» **WHAT YOU NEED TO DO**
Working through the lines below, return each one that holds "else".

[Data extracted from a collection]
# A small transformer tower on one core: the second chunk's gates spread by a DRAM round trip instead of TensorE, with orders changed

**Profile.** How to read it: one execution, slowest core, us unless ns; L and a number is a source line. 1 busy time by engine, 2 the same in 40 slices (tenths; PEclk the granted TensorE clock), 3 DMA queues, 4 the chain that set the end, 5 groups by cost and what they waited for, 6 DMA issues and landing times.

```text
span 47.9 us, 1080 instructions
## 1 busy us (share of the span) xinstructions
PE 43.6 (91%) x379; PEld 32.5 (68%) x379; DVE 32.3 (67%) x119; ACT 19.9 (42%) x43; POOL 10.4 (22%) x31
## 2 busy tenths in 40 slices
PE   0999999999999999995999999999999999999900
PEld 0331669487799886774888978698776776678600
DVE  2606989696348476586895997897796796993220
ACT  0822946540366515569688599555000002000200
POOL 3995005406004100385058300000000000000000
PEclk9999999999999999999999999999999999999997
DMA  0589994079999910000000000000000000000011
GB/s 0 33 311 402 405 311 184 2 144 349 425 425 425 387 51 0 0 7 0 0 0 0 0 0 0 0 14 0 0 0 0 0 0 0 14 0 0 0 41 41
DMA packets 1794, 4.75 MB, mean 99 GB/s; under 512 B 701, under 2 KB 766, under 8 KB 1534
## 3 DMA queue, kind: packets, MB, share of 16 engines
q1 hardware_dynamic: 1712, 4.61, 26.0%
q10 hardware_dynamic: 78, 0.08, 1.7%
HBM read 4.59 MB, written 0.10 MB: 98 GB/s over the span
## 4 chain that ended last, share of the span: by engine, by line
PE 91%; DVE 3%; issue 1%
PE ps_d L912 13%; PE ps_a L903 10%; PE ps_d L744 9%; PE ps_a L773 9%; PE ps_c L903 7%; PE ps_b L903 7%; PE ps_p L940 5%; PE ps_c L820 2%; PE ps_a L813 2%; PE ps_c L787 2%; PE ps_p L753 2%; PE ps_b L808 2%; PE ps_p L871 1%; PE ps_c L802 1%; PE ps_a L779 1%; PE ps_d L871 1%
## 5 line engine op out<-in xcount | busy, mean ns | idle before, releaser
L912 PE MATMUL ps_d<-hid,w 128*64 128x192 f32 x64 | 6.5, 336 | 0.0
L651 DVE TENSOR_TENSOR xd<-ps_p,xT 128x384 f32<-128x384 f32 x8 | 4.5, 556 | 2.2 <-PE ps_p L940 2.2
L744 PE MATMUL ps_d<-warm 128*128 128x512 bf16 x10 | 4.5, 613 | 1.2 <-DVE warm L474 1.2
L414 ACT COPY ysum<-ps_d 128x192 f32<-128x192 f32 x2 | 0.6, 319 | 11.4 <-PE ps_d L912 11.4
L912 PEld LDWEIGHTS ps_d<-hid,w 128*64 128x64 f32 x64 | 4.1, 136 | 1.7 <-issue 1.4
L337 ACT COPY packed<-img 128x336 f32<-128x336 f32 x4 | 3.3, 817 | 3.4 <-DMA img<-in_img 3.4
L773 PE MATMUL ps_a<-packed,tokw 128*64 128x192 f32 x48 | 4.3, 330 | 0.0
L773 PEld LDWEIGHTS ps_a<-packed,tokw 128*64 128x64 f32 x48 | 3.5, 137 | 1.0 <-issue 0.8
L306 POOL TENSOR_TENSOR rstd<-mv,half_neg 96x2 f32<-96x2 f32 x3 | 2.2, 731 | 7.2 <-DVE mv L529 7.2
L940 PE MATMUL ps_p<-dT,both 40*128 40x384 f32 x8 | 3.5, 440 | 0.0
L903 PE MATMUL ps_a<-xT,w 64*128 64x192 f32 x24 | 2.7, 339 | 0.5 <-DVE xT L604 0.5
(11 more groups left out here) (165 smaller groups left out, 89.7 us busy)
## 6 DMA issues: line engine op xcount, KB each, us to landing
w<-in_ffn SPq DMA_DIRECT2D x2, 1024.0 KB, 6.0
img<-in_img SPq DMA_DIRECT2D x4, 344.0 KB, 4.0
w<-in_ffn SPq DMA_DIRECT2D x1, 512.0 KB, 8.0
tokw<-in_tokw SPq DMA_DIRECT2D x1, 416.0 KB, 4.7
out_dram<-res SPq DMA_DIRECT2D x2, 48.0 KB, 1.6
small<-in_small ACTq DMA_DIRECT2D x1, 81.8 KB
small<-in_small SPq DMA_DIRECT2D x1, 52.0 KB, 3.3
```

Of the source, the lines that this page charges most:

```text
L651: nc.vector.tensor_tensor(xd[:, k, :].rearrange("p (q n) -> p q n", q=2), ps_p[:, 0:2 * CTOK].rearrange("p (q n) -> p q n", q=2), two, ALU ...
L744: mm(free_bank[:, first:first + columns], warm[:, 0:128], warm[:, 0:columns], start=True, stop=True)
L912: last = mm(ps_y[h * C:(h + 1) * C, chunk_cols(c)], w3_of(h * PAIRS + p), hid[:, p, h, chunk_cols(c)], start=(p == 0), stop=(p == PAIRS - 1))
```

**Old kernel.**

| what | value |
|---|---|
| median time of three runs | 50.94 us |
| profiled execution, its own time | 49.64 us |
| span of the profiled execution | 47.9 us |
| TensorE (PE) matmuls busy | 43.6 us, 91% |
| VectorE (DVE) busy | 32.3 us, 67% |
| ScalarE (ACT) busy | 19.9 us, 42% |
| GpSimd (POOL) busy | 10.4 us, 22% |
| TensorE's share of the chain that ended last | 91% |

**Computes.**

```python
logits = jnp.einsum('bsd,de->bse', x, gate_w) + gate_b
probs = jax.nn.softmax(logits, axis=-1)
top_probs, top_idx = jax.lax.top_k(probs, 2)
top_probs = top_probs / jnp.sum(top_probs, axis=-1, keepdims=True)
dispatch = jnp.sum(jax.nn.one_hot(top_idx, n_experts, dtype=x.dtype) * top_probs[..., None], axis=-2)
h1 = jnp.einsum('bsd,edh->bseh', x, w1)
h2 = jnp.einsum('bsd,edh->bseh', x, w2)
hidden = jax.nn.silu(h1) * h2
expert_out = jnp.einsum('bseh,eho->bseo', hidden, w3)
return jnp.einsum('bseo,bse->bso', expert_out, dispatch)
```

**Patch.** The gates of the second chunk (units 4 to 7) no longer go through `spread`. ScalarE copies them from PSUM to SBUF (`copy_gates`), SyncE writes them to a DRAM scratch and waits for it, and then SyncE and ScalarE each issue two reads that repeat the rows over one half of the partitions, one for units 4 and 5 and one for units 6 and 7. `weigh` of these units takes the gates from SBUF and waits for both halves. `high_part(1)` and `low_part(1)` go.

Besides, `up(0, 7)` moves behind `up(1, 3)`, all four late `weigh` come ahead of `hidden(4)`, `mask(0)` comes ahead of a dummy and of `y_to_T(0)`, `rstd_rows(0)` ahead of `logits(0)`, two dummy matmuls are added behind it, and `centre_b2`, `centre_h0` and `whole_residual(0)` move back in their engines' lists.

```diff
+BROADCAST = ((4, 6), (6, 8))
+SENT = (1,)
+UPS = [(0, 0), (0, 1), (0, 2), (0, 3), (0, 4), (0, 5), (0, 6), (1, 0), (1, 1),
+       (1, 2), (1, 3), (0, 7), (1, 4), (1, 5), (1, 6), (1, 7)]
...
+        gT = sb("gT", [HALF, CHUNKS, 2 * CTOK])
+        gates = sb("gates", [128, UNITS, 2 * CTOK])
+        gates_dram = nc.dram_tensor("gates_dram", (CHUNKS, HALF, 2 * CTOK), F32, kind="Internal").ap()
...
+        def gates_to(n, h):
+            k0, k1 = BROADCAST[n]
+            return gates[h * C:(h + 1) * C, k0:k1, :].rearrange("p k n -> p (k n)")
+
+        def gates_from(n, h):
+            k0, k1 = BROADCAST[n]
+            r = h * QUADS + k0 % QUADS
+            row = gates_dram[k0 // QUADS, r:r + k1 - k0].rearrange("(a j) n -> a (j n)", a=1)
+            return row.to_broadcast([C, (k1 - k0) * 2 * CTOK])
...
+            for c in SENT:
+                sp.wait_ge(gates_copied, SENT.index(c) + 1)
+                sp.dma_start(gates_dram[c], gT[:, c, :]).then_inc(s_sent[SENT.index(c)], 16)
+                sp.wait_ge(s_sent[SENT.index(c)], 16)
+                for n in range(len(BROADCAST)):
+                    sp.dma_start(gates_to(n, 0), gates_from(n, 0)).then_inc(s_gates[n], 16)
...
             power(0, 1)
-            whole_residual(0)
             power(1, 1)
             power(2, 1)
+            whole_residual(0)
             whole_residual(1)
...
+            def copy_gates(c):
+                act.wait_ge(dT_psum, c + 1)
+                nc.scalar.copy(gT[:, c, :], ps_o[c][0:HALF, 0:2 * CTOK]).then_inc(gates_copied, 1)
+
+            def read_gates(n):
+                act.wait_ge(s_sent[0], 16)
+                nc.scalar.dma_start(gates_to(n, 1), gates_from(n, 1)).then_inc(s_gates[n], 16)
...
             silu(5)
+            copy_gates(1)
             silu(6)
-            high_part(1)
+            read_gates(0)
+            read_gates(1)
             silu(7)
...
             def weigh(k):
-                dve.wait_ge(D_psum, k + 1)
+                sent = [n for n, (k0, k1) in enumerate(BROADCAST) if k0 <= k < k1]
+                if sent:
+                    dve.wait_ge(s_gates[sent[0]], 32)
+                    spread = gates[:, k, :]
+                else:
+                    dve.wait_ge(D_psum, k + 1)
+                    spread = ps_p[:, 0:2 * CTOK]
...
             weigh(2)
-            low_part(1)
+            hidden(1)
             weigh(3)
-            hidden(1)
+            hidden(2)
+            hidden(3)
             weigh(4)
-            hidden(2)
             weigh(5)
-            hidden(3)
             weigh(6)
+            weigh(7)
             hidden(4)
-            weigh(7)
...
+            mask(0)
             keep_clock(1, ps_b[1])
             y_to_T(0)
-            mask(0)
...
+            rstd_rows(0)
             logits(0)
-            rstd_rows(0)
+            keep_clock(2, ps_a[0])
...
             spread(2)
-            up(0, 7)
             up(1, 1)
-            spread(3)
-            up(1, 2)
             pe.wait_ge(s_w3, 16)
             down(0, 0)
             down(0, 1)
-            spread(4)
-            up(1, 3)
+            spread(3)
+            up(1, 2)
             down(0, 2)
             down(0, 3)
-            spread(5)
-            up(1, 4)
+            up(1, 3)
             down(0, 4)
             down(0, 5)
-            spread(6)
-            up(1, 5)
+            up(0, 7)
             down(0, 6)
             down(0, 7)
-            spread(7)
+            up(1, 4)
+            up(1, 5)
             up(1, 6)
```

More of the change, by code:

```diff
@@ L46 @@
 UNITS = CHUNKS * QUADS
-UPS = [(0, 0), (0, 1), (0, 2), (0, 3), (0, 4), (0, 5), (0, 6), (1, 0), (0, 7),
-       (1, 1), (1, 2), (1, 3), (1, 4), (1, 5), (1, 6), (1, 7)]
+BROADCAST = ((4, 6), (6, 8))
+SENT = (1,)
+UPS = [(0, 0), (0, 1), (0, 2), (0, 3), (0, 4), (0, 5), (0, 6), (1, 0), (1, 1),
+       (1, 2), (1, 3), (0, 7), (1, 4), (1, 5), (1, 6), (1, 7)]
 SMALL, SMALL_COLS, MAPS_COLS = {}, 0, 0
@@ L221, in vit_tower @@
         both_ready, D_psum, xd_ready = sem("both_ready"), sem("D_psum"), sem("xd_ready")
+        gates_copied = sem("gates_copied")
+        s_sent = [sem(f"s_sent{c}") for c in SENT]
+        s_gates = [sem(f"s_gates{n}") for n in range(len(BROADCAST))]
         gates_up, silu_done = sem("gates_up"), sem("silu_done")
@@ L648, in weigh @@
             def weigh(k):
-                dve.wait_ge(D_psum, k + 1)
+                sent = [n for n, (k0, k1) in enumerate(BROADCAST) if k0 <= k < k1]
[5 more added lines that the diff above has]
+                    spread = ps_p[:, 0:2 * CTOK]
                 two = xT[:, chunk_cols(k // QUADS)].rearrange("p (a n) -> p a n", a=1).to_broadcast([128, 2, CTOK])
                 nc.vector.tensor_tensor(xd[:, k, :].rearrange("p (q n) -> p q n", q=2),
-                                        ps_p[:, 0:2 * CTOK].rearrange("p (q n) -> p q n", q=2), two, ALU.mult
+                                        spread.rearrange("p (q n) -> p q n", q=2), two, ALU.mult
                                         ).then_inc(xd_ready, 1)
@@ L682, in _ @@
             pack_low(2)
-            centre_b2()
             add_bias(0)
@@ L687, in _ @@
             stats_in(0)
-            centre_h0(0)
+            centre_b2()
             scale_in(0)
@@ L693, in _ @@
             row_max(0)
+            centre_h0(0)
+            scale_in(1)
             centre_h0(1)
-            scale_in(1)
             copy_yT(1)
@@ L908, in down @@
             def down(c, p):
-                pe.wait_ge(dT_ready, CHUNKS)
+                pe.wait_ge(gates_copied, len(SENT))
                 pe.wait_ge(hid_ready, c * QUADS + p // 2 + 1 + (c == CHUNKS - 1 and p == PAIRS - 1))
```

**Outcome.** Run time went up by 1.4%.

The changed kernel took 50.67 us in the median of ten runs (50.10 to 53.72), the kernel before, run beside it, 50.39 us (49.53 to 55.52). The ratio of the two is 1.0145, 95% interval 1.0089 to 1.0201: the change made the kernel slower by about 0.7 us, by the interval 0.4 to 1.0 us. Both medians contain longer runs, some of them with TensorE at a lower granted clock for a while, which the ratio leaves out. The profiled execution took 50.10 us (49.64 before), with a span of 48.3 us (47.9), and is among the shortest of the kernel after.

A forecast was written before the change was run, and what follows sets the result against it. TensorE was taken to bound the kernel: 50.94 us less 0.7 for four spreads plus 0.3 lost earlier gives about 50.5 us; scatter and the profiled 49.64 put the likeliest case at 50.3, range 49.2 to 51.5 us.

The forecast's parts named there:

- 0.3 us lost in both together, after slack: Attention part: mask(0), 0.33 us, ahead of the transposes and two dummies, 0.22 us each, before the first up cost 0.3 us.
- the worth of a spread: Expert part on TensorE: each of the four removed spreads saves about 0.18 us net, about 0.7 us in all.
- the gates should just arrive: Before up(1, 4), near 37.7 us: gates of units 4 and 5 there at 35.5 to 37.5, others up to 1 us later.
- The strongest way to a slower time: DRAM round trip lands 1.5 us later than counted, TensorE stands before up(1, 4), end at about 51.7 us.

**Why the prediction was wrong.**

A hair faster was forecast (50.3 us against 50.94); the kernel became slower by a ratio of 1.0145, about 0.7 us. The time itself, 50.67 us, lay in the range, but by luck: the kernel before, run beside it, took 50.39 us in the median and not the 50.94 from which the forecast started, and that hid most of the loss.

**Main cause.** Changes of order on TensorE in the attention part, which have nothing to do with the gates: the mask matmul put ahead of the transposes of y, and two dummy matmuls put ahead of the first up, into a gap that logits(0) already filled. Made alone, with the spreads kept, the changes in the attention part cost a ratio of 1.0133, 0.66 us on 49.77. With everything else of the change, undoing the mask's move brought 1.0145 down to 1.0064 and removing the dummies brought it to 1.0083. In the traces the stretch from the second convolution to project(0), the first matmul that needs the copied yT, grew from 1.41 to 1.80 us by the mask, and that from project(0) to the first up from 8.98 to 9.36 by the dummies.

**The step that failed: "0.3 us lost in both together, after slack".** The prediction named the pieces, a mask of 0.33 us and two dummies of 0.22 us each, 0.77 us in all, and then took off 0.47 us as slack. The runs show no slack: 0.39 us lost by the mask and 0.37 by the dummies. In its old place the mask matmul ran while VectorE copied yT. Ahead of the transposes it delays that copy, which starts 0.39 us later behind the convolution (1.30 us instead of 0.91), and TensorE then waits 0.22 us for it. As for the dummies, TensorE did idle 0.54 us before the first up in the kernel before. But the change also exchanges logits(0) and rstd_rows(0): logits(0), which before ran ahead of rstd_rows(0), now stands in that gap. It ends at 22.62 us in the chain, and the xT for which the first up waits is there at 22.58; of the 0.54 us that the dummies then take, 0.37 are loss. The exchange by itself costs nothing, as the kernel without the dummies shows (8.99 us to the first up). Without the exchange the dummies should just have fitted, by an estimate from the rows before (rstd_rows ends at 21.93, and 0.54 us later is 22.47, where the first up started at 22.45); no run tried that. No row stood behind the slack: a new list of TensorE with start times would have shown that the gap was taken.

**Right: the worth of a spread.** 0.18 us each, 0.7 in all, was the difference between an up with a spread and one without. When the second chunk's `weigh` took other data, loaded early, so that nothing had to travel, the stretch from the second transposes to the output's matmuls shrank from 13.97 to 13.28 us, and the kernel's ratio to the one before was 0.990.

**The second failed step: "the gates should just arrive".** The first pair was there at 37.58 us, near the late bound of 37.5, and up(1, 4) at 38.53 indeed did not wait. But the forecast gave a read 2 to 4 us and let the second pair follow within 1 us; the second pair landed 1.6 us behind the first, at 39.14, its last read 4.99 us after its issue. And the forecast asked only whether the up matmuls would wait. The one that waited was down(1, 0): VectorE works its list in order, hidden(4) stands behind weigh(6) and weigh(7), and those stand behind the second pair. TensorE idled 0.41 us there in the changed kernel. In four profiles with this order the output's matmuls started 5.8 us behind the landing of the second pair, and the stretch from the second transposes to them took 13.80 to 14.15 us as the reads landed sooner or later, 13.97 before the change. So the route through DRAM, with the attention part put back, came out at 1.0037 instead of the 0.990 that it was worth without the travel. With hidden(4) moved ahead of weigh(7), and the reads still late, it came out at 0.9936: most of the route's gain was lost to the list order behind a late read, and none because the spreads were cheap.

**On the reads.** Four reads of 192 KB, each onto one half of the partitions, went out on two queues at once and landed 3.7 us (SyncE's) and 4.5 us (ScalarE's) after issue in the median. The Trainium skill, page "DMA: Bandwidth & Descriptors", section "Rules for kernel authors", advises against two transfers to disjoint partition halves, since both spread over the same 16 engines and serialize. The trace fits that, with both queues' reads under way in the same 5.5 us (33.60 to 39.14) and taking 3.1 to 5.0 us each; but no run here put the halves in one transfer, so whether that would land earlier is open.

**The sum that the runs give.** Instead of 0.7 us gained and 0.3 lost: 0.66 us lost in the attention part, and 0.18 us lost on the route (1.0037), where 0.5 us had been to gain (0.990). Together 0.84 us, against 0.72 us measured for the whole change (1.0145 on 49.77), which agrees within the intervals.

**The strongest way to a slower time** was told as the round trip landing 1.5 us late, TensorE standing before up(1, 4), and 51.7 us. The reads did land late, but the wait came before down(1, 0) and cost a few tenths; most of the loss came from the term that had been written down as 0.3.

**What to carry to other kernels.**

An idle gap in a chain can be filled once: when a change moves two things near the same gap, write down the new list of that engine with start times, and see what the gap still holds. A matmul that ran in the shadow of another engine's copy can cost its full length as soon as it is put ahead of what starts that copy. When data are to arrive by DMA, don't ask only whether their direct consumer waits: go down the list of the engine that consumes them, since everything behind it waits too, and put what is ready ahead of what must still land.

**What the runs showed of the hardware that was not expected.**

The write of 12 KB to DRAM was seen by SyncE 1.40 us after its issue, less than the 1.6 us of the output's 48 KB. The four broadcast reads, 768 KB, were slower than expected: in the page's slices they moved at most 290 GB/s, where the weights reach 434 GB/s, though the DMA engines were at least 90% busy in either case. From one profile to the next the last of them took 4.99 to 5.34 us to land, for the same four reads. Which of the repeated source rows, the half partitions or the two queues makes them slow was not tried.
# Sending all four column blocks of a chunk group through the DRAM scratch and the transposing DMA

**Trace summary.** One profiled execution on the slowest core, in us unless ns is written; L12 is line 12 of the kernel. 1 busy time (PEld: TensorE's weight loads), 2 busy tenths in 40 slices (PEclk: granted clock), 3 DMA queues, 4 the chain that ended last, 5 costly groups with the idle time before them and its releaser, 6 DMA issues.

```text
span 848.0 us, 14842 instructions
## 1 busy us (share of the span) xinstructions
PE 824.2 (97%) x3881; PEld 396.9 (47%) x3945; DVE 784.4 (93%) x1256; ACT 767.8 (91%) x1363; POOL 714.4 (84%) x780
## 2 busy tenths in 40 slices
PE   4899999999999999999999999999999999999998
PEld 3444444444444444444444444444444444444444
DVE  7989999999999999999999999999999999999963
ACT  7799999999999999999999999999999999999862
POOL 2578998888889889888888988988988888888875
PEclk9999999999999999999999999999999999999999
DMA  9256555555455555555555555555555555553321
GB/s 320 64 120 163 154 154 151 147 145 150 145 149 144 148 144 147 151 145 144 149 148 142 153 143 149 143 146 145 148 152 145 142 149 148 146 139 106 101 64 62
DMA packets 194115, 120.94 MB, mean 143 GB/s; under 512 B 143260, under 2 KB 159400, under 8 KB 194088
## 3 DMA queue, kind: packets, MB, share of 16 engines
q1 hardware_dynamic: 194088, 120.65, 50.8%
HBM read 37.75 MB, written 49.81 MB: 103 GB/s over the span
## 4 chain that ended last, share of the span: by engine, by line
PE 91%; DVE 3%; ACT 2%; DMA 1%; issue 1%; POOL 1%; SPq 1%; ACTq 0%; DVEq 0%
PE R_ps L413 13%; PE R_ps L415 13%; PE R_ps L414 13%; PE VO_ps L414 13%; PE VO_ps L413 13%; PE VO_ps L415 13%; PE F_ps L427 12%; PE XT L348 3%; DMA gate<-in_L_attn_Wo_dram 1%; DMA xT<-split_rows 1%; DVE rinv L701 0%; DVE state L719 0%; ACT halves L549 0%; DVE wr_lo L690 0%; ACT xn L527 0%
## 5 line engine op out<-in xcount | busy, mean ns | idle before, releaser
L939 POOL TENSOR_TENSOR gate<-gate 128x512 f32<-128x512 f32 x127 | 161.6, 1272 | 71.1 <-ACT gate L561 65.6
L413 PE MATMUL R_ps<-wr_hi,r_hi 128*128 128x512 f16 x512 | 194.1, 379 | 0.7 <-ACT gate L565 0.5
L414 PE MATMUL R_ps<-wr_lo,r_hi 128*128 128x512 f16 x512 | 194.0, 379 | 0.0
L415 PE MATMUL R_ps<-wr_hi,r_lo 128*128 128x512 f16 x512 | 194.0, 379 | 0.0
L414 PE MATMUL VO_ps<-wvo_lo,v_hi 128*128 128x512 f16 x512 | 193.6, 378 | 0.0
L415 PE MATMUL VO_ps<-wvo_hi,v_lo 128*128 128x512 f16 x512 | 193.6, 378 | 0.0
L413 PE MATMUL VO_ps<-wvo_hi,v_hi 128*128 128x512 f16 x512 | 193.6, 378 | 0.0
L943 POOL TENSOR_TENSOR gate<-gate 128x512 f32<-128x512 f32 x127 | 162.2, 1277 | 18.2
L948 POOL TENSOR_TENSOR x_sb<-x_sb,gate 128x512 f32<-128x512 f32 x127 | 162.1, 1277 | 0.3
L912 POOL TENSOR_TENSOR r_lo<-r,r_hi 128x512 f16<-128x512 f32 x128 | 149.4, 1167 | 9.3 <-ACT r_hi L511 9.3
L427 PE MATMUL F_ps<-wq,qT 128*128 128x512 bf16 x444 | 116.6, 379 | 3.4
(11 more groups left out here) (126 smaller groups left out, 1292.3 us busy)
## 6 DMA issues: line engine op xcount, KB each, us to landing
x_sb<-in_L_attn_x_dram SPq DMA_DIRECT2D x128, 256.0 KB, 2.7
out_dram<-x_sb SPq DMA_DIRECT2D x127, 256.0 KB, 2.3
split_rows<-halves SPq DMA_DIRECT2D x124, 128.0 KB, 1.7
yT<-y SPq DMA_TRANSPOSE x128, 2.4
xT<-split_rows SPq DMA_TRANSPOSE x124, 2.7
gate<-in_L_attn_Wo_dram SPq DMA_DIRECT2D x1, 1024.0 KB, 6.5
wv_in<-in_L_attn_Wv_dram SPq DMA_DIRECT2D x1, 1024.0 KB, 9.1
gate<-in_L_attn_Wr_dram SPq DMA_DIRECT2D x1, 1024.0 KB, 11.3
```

» **RESULT**
+                else:
**Main cause.** Changes of order on TensorE in the attention part, which have nothing to do with the gates: the mask matmul put ahead of the transposes of y, and two dummy matmuls put ahead of the first up, into a gap that logits(0) already filled. Made alone, with the spreads kept, the changes in the attention part cost a ratio of 1.0133, 0.66 us on 49.77. With everything else of the change, undoing the mask's move brought 1.0145 down to 1.0064 and removing the dummies brought it to 1.0083. In the traces the stretch from the second convolution to project(0), the first matmul that needs the copied yT, grew from 1.41 to 1.80 us by the mask, and that from project(0) to the first up from 8.98 to 9.36 by the dummies.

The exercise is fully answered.